On Fri, Nov 17, 2023 at 10:56:30AM +0100, Jan Beulich wrote:
> On 17.11.2023 10:18, James Dingwall wrote:
> > On Thu, Nov 16, 2023 at 04:32:47PM +0000, Andrew Cooper wrote:
> >> On 16/11/2023 4:15 pm, James Dingwall wrote:
> >>> Hi,
> >>>
> >>> Per the msr_relaxed documentation:
> >>>
> >>> "If using this option is necessary to fix an issue, please report a
> >>> bug."
> >>>
> >>> After recently upgrading an environment from Xen 4.14.5 to Xen 4.15.5 we
> >>> started experiencing a BSOD at boot with one of our Windows guests. We
> >>> found
> >>> that enabling `msr_relaxed = 1` in the guest configuration has resolved
> >>> the
> >>> problem. With a debug build of Xen and `hvm_debug=2048` on the command
> >>> line
> >>> the following messages were caught as the BSOD happened:
> >>>
> >>> (XEN) [HVM:11.0] <vmx_msr_read_intercept> ecx=0x1a2
> >>> (XEN) vmx.c:3298:d11v0 RDMSR 0x000001a2 unimplemented
> >>> (XEN) d11v0 VIRIDIAN CRASH: 1e ffffffffc0000096 fffff80b8de81eb5 0 0
> >>>
> >>> I found that MSR 0x1a2 is MSR_TEMPERATURE_TARGET and from that this patch
> >>> series from last month:
> >>>
> >>> https://patchwork.kernel.org/project/xen-devel/list/?series=796550
> >>>
> >>> Picking out just a small part of that fixes the problem for us. Although
> >>> the
> >>> the patch is against 4.15.5 I think it would be relevant to more recent
> >>> releases too.
> >>
> >> Which version of Windows, and what hardware?
> >>
> >> The Viridian Crash isn't about the RDMSR itself - it's presumably
> >> collateral damage shortly thereafter.
> >>
> >> Does filling in 0 for that MSR also resolve the issue?
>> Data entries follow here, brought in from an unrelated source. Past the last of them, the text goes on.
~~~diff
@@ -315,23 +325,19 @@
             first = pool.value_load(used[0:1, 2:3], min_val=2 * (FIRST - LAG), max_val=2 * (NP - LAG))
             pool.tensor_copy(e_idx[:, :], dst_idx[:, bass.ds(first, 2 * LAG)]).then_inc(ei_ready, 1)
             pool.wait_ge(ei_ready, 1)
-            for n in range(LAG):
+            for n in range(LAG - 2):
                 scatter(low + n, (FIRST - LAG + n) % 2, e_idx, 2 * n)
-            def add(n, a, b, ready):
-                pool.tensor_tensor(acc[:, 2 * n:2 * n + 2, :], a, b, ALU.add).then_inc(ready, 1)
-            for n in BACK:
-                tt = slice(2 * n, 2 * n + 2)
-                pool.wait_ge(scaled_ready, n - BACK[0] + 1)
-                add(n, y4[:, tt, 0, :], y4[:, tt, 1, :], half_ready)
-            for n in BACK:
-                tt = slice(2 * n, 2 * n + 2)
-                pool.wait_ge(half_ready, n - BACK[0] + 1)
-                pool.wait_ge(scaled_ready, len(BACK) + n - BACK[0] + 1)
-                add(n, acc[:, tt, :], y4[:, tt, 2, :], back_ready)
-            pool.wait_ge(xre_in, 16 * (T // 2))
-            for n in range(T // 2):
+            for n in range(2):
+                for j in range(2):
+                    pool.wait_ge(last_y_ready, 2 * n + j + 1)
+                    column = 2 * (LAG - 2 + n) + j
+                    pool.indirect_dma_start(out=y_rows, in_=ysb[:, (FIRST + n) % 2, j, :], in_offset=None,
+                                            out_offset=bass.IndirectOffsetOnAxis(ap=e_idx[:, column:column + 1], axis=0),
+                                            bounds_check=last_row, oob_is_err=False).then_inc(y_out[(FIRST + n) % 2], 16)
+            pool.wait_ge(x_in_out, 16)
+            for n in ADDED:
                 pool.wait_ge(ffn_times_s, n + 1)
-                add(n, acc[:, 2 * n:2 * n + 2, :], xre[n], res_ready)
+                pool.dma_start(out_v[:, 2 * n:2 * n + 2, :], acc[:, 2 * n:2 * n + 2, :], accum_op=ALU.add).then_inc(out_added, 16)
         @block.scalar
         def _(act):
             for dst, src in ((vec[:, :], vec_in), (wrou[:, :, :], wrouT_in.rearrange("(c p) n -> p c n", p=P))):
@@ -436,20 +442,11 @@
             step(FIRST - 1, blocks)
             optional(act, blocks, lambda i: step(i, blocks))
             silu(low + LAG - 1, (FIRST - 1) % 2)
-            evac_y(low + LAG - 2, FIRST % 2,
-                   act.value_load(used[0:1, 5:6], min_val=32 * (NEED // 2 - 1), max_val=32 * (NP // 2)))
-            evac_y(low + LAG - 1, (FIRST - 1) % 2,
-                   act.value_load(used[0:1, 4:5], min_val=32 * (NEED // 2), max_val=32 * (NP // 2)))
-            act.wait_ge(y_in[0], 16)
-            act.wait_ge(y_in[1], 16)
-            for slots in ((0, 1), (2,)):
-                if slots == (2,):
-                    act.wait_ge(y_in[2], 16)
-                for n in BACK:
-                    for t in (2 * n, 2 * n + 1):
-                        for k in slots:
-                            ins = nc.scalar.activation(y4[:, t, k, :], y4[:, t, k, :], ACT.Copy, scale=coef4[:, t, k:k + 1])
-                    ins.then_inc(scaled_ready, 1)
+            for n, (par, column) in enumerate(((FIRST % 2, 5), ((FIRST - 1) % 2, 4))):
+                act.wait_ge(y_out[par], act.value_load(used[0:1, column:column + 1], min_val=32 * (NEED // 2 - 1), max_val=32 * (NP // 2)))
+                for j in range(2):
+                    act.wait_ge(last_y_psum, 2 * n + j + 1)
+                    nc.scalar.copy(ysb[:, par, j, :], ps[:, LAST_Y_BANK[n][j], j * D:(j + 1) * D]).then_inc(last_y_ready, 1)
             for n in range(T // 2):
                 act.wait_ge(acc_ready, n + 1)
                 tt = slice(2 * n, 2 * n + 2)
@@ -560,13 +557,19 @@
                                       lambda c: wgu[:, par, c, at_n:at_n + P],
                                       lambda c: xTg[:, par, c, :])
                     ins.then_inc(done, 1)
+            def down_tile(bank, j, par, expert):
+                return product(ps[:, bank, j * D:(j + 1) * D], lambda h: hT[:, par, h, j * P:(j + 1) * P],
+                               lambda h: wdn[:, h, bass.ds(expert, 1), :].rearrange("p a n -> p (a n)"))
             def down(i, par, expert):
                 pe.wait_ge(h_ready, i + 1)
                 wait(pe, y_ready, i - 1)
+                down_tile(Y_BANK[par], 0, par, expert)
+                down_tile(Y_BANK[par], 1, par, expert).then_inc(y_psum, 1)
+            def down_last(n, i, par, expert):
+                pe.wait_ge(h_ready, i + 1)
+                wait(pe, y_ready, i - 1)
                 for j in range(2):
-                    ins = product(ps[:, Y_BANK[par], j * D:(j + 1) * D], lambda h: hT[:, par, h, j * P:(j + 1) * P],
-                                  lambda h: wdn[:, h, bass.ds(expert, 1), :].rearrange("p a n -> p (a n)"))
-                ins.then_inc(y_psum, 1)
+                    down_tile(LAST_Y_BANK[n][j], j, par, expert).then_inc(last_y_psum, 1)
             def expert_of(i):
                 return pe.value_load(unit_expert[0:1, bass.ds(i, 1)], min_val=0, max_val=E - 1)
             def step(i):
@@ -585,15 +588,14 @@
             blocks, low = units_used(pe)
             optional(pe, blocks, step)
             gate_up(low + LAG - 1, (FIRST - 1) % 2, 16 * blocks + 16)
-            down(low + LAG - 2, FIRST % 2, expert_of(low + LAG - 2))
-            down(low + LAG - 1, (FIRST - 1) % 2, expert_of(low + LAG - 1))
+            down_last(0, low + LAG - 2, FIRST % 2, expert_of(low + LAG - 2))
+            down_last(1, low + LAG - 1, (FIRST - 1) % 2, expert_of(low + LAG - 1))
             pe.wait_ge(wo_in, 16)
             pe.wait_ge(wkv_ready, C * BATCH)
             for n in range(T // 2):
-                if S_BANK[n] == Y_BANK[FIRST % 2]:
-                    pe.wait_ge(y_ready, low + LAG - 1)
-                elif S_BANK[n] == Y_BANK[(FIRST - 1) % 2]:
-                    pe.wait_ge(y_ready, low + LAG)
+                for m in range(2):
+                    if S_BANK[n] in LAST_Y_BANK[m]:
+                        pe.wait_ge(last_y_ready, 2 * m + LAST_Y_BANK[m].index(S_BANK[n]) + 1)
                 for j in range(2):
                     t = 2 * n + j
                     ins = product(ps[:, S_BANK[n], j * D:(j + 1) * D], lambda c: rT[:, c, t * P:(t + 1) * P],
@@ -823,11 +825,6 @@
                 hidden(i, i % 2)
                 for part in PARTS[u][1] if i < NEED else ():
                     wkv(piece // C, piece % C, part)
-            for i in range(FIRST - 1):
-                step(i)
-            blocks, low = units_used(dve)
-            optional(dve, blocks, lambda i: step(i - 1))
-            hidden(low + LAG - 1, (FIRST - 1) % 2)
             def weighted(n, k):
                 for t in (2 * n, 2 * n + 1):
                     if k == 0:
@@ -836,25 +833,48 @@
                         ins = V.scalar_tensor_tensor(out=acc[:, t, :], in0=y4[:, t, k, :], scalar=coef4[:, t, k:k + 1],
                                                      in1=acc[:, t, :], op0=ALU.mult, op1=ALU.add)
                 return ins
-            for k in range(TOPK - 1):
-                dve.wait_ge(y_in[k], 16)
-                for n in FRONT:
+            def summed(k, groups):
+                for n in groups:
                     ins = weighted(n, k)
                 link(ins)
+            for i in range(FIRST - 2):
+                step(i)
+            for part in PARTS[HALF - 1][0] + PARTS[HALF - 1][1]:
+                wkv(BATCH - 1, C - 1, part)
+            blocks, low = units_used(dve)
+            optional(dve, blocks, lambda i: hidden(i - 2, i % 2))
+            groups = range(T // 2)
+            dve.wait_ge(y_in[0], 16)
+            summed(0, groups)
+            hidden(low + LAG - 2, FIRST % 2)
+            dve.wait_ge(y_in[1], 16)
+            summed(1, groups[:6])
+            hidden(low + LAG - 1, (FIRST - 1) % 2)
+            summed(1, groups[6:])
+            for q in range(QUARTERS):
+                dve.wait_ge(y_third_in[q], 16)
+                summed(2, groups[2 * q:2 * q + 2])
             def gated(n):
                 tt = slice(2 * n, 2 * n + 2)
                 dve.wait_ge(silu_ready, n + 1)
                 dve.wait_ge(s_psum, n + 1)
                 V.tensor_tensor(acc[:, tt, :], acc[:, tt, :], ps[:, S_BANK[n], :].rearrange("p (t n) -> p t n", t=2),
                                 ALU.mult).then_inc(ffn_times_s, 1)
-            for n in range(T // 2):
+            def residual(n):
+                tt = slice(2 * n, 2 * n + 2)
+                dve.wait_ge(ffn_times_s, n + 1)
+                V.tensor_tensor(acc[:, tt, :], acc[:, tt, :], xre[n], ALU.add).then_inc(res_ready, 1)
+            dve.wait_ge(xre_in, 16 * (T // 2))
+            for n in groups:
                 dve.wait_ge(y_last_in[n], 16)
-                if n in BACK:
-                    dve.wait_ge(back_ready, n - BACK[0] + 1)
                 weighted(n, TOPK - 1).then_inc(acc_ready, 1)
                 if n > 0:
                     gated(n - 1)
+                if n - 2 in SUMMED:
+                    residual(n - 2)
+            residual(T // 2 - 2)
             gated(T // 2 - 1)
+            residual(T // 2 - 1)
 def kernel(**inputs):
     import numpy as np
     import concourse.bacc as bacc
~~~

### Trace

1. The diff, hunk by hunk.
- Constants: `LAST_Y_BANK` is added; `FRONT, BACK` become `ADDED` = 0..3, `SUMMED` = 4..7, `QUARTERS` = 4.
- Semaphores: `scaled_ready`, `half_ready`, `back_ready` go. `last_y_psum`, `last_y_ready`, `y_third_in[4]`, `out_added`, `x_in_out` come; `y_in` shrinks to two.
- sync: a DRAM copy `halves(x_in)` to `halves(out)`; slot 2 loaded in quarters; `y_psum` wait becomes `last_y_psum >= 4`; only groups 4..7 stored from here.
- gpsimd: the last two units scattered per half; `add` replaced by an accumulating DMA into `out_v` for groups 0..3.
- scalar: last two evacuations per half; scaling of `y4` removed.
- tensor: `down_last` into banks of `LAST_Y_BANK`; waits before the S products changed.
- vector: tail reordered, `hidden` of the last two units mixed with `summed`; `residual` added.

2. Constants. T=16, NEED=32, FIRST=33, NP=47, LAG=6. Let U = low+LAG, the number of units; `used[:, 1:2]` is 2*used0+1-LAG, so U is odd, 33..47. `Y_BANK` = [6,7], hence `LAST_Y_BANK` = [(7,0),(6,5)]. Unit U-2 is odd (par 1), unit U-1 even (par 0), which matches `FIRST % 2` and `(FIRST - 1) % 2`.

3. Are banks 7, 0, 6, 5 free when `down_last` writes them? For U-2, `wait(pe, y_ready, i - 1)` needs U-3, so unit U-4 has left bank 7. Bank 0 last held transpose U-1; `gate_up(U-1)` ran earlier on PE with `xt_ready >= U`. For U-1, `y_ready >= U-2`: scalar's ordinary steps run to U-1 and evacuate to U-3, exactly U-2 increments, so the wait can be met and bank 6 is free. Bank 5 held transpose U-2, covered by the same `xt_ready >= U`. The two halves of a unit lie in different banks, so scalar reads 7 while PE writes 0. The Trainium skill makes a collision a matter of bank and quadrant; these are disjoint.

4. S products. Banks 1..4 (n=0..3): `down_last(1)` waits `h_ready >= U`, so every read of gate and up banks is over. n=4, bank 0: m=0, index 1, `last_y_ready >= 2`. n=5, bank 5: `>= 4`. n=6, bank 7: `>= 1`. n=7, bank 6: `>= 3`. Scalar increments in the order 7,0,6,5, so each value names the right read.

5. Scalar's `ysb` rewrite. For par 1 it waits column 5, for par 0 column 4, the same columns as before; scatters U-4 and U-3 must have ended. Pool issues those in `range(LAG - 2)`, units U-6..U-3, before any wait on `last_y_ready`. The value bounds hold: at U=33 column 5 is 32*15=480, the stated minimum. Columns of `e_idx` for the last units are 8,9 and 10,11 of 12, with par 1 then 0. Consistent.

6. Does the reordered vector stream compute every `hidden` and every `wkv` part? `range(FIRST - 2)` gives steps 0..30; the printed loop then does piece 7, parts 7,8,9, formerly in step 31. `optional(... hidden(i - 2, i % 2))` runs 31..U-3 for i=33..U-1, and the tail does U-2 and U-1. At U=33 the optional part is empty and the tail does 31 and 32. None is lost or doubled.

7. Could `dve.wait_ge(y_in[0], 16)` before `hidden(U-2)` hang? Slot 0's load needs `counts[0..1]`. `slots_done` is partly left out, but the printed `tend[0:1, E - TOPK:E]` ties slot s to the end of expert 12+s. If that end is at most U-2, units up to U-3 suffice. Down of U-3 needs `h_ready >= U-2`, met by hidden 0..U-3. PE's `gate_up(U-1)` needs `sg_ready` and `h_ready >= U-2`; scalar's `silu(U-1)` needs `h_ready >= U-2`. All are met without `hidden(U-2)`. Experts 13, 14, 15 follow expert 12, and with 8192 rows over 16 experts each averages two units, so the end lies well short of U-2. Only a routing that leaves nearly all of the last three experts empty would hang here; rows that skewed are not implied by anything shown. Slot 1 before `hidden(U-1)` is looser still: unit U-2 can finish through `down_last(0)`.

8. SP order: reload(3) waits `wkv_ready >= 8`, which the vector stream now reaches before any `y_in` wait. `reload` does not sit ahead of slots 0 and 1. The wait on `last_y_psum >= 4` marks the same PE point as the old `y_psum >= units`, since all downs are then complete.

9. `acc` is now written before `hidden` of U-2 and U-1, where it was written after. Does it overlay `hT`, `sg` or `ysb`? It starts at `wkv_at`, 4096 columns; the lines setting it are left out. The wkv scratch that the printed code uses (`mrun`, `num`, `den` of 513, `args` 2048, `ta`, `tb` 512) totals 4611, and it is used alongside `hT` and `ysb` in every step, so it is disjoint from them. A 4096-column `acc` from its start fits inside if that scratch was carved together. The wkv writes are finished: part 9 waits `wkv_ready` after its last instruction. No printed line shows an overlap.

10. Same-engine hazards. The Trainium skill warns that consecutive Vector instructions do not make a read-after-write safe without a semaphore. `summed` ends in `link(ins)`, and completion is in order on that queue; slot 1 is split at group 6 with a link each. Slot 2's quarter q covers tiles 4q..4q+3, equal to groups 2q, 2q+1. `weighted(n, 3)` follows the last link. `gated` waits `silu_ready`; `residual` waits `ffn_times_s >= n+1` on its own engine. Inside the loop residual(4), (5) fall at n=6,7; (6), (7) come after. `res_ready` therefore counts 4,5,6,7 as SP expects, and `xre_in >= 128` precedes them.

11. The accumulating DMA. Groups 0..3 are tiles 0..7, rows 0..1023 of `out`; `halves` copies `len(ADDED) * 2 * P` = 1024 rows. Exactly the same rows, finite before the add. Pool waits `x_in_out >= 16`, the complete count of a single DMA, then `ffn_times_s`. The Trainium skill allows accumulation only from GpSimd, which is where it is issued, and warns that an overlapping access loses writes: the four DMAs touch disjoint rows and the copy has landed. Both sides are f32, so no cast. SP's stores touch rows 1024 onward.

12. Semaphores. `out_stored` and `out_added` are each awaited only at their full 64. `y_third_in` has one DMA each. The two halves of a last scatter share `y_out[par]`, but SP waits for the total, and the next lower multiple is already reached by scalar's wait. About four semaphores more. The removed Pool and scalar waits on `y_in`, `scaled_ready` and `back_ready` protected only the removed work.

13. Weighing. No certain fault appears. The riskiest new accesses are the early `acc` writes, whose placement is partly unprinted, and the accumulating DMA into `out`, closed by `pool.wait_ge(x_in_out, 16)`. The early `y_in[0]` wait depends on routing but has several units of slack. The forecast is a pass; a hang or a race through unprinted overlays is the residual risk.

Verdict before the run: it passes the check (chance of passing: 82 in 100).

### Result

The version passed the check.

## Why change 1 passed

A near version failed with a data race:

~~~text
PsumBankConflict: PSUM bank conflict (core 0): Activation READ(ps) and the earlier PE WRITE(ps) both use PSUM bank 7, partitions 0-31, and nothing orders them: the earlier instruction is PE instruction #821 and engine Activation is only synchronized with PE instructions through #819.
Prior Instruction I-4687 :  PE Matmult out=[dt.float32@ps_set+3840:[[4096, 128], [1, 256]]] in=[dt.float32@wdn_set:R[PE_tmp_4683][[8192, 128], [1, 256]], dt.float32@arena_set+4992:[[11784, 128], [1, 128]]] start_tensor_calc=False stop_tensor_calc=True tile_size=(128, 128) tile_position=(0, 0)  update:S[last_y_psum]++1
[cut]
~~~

It's model
> >> specific and we absolutely cannot pass it through from real hardware
> >> like that.
> >>
> >
> > Hi Andrew,
> >
> > Thanks for your response. The guest is running Windows 10 and the crash
> > happens in a proprietary hardware driver. A little bit of knowledge as
> > they say was enough to stop the crash but I don't understand the impact
> > of what I've actually done...
> >
> > To rework the patch I'd need a bit of guidance, if I understand your
> > suggestion I set the MSR to 0 with this change in emul-priv-op.c:
>
> For the purpose of the experiment suggested by Andrew ...
>
> > diff --git a/xen/arch/x86/pv/emul-priv-op.c b/xen/arch/x86/pv/emul-priv-op.c
> > index ed97b1d6fcc..66f5e417df6 100644
> > --- a/xen/arch/x86/pv/emul-priv-op.c
> > +++ b/xen/arch/x86/pv/emul-priv-op.c
> > @@ -976,6 +976,10 @@ static int read_msr(unsigned int reg, uint64_t *val,
> > *val = 0;
> > return X86EMUL_OKAY;
> >
> > + case MSR_TEMPERATURE_TARGET:
> > + *val = 0;
> > + return X86EMUL_OKAY;
> > +
> > case MSR_P6_PERFCTR(0) ... MSR_P6_PERFCTR(7):
> > case MSR_P6_EVNTSEL(0) ... MSR_P6_EVNTSEL(3):
> > case MSR_CORE_PERF_FIXED_CTR0 ... MSR_CORE_PERF_FIXED_CTR2:
>
> ... you wouldn't need this (affects PV domains only), and ...
>
> > and this in vmx.c:
> >
> > diff --git a/xen/arch/x86/hvm/vmx/vmx.c b/xen/arch/x86/hvm/vmx/vmx.c
> > index 54023a92587..bbf37b7f272 100644
> > --- a/xen/arch/x86/hvm/vmx/vmx.c
> > +++ b/xen/arch/x86/hvm/vmx/vmx.c
> > @@ -3259,6 +3259,11 @@ static int vmx_msr_read_intercept(unsigned int msr,
> > uint64_t *msr_content)
> > if ( !nvmx_msr_read_intercept(msr, msr_content) )
> > goto gp_fault;
> > break;
> > +
> > + case MSR_TEMPERATURE_TARGET:
> > + *msr_content = 0;
> > + break;
> > +
> > case MSR_IA32_MISC_ENABLE:
> > rdmsrl(MSR_IA32_MISC_ENABLE, *msr_content);
> > /* Debug Trace Store is not supported. */
>
> ... indeed this ought to do. An eventual real patch may want to look
> different, though.
>
Thanks Jan, based on the information I've reduced the patch to what seems the
minimal necessary to workaround the BSOD. I assume simply not ending up at
X86EMUL_EXCEPTION is the resolution regardless of what value is set.
Regards,
James
diff --git a/xen/arch/x86/hvm/vmx/vmx.c b/xen/arch/x86/hvm/vmx/vmx.c
index 54023a92587..bbf37b7f272 100644
--- a/xen/arch/x86/hvm/vmx/vmx.c
+++ b/xen/arch/x86/hvm/vmx/vmx.c
@@ -3259,6 +3259,11 @@ static int vmx_msr_read_intercept(unsigned int msr, uint64_t *msr_content)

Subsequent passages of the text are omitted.